There are those of you who might not give one ounce of cold-brewed shit that Starbucks just released a new beverage in sync with the reopening of 85% of their company-operated stores. There are even those of you who find Starbuck's rampant promotion of new drinks around any type of holiday or shared cultural event to be so exploitative and transparent as to start to become amusing. It's a wonder, you may think, that Starbucks didn't brand this new drink after the coronavirus.
But, they might as well have because seemingly every blog in America can't wait to find out if this "new Starbucks' pink drink is about to become the beverage of summer 2020." This strange ritual of obsessing over Starbucks products feels so out of place right now that it's become hilarious. Does the concept of summer as we know it even exist right now? Who cares? The S'mores Frappuccino is back, bay-bee! Everything is normal! Everything is fine! Let's drink our blended coffees until the sugar, and "good vibes" coursing through our systems leave us two caffeinated sips away from a coronary!
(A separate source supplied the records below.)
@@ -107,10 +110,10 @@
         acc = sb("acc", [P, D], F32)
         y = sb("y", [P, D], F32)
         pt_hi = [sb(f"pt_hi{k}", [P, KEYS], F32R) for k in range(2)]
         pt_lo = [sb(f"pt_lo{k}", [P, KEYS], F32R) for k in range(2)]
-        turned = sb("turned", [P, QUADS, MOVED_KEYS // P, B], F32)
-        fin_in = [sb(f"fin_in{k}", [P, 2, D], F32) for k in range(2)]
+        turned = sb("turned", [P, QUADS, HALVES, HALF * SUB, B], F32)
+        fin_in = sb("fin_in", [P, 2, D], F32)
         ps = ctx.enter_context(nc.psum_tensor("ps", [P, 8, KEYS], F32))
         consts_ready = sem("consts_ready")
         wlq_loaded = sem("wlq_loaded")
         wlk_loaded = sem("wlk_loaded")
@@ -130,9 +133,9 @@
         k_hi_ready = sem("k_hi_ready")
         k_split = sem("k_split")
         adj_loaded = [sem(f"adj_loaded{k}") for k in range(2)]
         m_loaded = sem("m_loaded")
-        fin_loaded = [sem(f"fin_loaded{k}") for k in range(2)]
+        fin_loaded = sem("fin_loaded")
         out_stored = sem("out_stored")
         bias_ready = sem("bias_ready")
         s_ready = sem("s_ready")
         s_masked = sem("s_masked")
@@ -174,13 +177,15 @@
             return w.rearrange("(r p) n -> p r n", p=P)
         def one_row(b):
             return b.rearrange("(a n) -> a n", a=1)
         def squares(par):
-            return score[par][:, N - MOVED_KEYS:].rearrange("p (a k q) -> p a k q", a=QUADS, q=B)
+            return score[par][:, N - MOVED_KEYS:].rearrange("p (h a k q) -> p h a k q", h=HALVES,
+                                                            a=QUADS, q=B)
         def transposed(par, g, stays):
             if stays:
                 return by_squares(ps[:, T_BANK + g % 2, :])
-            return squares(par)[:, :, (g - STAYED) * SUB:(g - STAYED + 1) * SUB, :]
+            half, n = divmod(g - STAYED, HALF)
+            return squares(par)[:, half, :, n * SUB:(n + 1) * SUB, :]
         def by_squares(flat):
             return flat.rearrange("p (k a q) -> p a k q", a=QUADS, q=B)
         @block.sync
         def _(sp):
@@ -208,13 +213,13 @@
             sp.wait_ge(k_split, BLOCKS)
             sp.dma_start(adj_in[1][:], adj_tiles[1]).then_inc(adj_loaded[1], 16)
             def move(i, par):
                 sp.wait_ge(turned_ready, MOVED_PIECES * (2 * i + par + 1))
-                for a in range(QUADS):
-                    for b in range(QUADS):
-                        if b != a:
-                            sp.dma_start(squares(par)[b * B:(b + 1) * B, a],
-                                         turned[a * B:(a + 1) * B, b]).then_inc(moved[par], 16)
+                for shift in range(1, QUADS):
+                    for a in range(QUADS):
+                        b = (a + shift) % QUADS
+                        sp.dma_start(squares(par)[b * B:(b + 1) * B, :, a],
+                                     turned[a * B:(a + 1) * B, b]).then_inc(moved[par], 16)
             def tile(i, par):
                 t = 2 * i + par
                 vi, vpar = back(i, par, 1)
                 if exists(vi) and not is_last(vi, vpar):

Frankly, Starbucks, I think you might as well put your proverbial beans up on the table. The Iced Guava Passionfruit drink practically looks like cough medicine over ice. You're not fooling anyone, so just lean in. Call it a COVID-COOLER. You can add a shot of espresso and then make it a Coronaccino. Sure, guava passion fruit coffee doesn't sound too appetizing, but we're Mad Men here, baby! Other diseases kill you. The Coronaccino is toasted. (Or chilled. Whatever copy lends itself best.)
Market it as seasonal like the Pumpkin Spiced Latte. COVID-19 will likely be seasonal anyway, so throw you're guaranteed a windfall with every coughing fit. Just imagine the cash when, years from now, COVID-19 is still running rampant through our country, but now carries years of brand association after being marketed with Starbucks. Sure the first snow might make people reach for a Starbucks' Peppermint Mocha, but nothing will beat the summertime when people instinctually line up outside your doors (6-feet apart of course) begging for "a COVID-COOLER, hold the sneezes." Don't worry about thanking us, Starbucks. Your consultation fee is in the mail.